▶ _Exercise directions_:
Below is a block of entries; repeat exactly the lines starting at the line that contains "stt(out, over_features(total[:, of(m)]), -1.0" and ending at the line that contains "over_nodes(b3), ALU.add).then_inc(mult_read, 1)", both included.

───── Excerpted data

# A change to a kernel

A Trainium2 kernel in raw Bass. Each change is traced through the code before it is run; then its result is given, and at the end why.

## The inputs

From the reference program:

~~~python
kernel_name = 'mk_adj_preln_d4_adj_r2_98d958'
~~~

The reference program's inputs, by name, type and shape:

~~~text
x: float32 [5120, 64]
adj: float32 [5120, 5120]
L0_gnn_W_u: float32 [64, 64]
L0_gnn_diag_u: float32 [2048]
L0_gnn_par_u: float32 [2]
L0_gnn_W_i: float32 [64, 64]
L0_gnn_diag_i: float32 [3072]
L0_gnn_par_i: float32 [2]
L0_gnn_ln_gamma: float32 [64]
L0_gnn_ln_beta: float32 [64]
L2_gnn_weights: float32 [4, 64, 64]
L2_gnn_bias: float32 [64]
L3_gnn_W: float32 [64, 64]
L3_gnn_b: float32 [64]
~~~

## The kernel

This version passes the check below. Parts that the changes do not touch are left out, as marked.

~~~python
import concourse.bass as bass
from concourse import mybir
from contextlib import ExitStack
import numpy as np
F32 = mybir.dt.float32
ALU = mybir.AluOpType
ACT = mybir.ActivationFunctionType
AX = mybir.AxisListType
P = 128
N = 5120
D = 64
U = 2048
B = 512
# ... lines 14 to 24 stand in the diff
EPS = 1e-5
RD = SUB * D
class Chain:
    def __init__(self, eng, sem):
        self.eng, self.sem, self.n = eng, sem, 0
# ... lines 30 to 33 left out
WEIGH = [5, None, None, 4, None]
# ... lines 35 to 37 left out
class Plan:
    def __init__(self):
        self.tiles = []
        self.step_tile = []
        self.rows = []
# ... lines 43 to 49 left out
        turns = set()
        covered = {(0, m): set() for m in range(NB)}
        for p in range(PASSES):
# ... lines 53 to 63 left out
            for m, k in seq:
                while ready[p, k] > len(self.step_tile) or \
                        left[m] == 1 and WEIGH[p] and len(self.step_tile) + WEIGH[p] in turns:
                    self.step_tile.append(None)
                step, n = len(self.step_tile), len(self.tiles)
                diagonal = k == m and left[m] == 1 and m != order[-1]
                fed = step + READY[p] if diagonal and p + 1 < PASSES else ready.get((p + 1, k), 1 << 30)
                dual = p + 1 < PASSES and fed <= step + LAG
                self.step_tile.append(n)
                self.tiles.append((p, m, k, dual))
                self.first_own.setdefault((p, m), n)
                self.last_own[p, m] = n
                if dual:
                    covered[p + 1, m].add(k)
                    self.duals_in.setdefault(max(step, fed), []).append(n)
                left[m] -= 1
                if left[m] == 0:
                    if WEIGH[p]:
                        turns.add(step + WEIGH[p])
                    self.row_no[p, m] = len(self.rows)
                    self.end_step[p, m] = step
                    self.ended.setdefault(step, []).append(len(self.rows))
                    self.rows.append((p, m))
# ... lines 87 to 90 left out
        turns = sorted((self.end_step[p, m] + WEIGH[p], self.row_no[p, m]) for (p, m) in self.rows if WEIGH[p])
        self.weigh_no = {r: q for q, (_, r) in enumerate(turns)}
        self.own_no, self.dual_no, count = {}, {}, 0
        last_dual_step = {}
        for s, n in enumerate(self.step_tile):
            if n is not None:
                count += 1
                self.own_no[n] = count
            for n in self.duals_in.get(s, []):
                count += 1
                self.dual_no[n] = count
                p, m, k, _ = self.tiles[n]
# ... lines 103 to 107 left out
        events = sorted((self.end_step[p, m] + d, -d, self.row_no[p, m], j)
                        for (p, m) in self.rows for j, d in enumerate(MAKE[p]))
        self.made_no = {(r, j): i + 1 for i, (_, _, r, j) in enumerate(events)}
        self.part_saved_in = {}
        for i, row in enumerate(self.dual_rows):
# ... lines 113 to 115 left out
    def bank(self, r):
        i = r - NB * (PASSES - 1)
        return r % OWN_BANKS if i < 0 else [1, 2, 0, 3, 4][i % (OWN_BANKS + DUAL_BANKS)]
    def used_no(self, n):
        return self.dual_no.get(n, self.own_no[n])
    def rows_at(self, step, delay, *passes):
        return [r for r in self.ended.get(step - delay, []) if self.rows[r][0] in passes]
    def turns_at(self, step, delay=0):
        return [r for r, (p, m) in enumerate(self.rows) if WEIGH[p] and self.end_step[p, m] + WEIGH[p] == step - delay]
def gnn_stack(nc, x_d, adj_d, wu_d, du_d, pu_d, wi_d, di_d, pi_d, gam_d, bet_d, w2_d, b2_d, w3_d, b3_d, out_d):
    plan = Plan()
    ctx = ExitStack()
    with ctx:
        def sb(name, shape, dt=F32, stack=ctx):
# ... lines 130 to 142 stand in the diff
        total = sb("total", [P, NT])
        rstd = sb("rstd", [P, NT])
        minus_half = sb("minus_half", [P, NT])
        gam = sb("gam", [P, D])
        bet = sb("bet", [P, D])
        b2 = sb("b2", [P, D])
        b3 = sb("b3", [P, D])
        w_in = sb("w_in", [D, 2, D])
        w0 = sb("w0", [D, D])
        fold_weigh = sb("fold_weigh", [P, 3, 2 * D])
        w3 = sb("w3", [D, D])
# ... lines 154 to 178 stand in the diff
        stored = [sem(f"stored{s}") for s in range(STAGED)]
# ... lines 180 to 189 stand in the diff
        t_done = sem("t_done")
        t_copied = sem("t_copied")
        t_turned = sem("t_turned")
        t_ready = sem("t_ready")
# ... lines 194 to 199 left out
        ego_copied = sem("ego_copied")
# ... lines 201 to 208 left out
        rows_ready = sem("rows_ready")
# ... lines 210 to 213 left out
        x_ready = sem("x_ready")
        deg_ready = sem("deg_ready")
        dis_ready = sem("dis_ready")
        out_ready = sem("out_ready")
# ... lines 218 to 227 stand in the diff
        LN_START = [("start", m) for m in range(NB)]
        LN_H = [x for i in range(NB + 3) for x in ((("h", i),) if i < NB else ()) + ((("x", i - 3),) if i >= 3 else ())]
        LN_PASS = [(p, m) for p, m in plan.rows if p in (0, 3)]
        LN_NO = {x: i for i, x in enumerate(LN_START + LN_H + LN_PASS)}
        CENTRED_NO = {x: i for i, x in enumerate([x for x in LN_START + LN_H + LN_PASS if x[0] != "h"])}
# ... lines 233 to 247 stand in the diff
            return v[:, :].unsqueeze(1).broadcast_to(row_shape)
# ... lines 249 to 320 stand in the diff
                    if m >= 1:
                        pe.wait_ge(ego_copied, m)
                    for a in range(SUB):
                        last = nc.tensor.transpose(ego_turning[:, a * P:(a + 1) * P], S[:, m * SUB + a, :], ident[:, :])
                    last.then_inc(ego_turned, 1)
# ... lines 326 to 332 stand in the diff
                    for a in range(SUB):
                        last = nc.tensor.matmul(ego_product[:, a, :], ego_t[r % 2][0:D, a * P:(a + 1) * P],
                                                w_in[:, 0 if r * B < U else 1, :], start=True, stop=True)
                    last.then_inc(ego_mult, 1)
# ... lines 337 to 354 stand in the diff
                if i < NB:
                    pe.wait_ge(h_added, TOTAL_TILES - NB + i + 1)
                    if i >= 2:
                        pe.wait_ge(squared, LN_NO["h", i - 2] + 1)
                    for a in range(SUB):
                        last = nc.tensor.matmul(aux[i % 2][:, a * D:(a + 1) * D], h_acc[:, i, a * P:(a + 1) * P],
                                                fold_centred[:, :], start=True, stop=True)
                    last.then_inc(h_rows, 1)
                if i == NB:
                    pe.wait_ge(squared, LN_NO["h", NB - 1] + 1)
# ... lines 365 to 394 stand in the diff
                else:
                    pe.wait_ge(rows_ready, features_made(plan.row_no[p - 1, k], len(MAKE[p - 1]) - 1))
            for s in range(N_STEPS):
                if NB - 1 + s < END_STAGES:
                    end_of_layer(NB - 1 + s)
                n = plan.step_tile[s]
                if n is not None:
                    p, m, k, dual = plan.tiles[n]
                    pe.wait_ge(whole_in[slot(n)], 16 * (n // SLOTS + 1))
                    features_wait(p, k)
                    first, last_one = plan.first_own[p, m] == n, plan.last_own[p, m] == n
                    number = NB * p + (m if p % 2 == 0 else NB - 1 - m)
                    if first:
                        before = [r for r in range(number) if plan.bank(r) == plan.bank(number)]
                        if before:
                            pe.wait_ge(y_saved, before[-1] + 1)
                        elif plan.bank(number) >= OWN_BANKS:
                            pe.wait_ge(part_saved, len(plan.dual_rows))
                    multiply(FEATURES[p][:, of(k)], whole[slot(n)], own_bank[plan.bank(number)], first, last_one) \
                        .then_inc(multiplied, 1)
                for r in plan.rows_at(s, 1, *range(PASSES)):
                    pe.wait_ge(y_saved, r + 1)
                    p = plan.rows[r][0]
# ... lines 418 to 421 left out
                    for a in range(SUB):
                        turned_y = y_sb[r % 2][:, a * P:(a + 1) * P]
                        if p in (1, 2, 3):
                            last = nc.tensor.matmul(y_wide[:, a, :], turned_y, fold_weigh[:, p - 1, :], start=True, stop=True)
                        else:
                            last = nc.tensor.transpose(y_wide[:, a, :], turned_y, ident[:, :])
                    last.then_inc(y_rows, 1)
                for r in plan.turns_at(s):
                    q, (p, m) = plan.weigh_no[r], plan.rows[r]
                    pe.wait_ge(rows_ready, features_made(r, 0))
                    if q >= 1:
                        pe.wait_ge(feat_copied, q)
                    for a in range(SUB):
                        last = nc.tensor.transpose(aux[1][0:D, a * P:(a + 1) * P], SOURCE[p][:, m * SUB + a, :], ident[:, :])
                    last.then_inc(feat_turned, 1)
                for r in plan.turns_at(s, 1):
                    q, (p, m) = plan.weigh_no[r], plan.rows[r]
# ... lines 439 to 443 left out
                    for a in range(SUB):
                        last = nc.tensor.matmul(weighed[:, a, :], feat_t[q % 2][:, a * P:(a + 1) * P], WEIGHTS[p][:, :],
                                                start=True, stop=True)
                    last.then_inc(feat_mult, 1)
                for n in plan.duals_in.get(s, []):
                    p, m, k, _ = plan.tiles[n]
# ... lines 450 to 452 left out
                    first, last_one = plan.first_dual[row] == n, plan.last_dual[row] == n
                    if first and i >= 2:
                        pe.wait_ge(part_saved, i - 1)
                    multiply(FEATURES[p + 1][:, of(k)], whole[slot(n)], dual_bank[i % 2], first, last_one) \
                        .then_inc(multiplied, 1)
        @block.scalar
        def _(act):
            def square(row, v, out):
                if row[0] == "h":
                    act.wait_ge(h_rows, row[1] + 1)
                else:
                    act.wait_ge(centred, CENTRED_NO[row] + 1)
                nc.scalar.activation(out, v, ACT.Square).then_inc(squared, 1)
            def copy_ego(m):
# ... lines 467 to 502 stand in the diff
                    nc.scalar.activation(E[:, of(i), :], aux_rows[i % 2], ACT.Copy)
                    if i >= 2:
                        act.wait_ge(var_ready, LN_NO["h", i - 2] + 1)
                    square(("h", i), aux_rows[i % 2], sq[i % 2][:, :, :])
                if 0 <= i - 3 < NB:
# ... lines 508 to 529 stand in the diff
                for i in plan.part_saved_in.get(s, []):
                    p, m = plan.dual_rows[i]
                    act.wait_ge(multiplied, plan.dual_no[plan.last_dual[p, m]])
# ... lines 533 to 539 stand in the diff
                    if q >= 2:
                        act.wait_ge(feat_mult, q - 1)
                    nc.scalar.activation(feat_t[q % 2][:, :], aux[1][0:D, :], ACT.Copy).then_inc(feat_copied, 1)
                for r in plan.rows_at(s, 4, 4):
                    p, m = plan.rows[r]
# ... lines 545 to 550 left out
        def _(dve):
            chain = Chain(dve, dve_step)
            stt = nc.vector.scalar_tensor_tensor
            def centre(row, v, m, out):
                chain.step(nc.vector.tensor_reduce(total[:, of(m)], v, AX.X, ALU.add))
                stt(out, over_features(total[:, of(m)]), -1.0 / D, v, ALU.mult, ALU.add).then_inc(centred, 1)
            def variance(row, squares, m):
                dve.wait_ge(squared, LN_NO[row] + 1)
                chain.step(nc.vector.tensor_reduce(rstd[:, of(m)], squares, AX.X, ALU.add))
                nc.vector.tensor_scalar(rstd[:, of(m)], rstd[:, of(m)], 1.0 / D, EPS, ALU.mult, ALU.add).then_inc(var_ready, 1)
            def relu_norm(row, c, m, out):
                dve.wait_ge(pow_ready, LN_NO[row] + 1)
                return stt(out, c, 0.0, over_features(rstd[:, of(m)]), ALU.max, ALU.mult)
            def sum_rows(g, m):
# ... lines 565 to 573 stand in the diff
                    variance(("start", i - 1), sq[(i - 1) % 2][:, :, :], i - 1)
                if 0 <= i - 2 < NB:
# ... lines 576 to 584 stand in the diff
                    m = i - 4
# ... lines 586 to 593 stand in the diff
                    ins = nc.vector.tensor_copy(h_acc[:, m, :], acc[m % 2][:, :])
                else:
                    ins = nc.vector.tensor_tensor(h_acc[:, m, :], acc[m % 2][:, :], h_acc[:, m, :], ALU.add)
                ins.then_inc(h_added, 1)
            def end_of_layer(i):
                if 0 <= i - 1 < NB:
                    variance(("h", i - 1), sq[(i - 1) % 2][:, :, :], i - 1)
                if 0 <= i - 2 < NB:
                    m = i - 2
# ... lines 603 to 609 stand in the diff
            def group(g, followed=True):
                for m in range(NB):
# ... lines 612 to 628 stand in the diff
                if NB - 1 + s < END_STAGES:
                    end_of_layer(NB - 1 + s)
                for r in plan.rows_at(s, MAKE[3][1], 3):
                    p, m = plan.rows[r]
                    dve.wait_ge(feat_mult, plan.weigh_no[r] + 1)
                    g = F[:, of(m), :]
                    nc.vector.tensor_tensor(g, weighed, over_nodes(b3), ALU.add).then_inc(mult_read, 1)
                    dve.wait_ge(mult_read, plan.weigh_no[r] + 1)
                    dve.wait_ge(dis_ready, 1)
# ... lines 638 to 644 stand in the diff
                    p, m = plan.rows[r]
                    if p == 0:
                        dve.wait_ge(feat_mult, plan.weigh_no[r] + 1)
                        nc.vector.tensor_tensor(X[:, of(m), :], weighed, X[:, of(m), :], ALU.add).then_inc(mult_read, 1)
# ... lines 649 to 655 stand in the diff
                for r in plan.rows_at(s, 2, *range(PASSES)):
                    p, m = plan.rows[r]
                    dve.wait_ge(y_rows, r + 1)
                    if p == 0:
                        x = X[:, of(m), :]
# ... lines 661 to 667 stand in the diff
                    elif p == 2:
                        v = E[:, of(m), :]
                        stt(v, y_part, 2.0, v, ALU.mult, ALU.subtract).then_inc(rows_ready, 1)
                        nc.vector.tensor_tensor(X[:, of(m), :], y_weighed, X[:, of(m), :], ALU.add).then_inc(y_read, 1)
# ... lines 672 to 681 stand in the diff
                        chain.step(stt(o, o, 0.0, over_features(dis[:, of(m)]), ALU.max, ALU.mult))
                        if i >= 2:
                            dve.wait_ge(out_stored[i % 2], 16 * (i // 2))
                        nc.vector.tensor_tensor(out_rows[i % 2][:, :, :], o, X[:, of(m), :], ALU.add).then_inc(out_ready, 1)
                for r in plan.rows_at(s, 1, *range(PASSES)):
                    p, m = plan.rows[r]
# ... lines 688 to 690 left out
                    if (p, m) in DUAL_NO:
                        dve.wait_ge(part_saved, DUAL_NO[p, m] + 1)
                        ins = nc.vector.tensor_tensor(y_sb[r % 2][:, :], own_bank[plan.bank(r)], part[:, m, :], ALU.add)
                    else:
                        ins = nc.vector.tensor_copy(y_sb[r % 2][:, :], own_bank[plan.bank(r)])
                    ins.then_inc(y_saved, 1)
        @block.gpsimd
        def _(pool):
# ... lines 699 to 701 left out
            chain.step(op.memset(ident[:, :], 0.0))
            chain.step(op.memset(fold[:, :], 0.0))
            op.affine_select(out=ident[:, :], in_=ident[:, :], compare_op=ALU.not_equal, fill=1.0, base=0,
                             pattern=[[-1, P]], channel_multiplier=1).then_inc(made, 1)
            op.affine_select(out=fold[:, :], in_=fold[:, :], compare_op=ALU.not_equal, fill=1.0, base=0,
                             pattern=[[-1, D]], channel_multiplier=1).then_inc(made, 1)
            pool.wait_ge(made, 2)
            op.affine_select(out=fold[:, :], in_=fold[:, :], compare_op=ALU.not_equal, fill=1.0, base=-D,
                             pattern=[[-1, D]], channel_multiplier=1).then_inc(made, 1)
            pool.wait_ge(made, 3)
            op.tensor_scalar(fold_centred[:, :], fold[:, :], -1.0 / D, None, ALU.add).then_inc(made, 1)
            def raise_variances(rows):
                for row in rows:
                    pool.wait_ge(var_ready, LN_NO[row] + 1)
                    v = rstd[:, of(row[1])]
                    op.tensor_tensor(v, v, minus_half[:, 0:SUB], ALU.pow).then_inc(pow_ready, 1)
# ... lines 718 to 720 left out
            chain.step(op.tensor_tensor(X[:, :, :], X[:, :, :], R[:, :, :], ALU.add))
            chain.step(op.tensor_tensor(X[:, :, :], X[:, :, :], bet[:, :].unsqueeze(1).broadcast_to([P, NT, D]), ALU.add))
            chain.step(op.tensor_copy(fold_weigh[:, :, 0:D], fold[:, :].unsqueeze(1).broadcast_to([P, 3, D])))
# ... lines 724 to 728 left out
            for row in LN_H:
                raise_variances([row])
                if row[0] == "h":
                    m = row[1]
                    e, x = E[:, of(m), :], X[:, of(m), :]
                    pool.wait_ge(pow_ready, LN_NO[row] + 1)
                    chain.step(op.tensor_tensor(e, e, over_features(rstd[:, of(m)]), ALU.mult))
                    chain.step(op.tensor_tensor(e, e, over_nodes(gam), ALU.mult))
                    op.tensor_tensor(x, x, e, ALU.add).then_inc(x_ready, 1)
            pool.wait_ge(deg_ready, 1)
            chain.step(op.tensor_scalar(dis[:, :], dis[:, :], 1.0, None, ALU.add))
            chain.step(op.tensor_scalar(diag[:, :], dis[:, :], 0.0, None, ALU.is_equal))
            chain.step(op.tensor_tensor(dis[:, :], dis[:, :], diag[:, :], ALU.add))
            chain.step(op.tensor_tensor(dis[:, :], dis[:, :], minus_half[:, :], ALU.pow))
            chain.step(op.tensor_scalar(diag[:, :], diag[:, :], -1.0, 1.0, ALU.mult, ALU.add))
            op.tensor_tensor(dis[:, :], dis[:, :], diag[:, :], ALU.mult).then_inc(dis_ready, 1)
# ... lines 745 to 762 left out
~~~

──────────

▶ _Reply_:
                stt(out, over_features(total[:, of(m)]), -1.0 / D, v, ALU.mult, ALU.add).then_inc(centred, 1)
            def variance(row, squares, m):
                dve.wait_ge(squared, LN_NO[row] + 1)
                chain.step(nc.vector.tensor_reduce(rstd[:, of(m)], squares, AX.X, ALU.add))
                nc.vector.tensor_scalar(rstd[:, of(m)], rstd[:, of(m)], 1.0 / D, EPS, ALU.mult, ALU.add).then_inc(var_ready, 1)
            def relu_norm(row, c, m, out):
                dve.wait_ge(pow_ready, LN_NO[row] + 1)
                return stt(out, c, 0.0, over_features(rstd[:, of(m)]), ALU.max, ALU.mult)
            def sum_rows(g, m):
# ... lines 565 to 573 stand in the diff
                    variance(("start", i - 1), sq[(i - 1) % 2][:, :, :], i - 1)
                if 0 <= i - 2 < NB:
# ... lines 576 to 584 stand in the diff
                    m = i - 4
# ... lines 586 to 593 stand in the diff
                    ins = nc.vector.tensor_copy(h_acc[:, m, :], acc[m % 2][:, :])
                else:
                    ins = nc.vector.tensor_tensor(h_acc[:, m, :], acc[m % 2][:, :], h_acc[:, m, :], ALU.add)
                ins.then_inc(h_added, 1)
            def end_of_layer(i):
                if 0 <= i - 1 < NB:
                    variance(("h", i - 1), sq[(i - 1) % 2][:, :, :], i - 1)
                if 0 <= i - 2 < NB:
                    m = i - 2
# ... lines 603 to 609 stand in the diff
            def group(g, followed=True):
                for m in range(NB):
# ... lines 612 to 628 stand in the diff
                if NB - 1 + s < END_STAGES:
                    end_of_layer(NB - 1 + s)
                for r in plan.rows_at(s, MAKE[3][1], 3):
                    p, m = plan.rows[r]
                    dve.wait_ge(feat_mult, plan.weigh_no[r] + 1)
                    g = F[:, of(m), :]
                    nc.vector.tensor_tensor(g, weighed, over_nodes(b3), ALU.add).then_inc(mult_read, 1)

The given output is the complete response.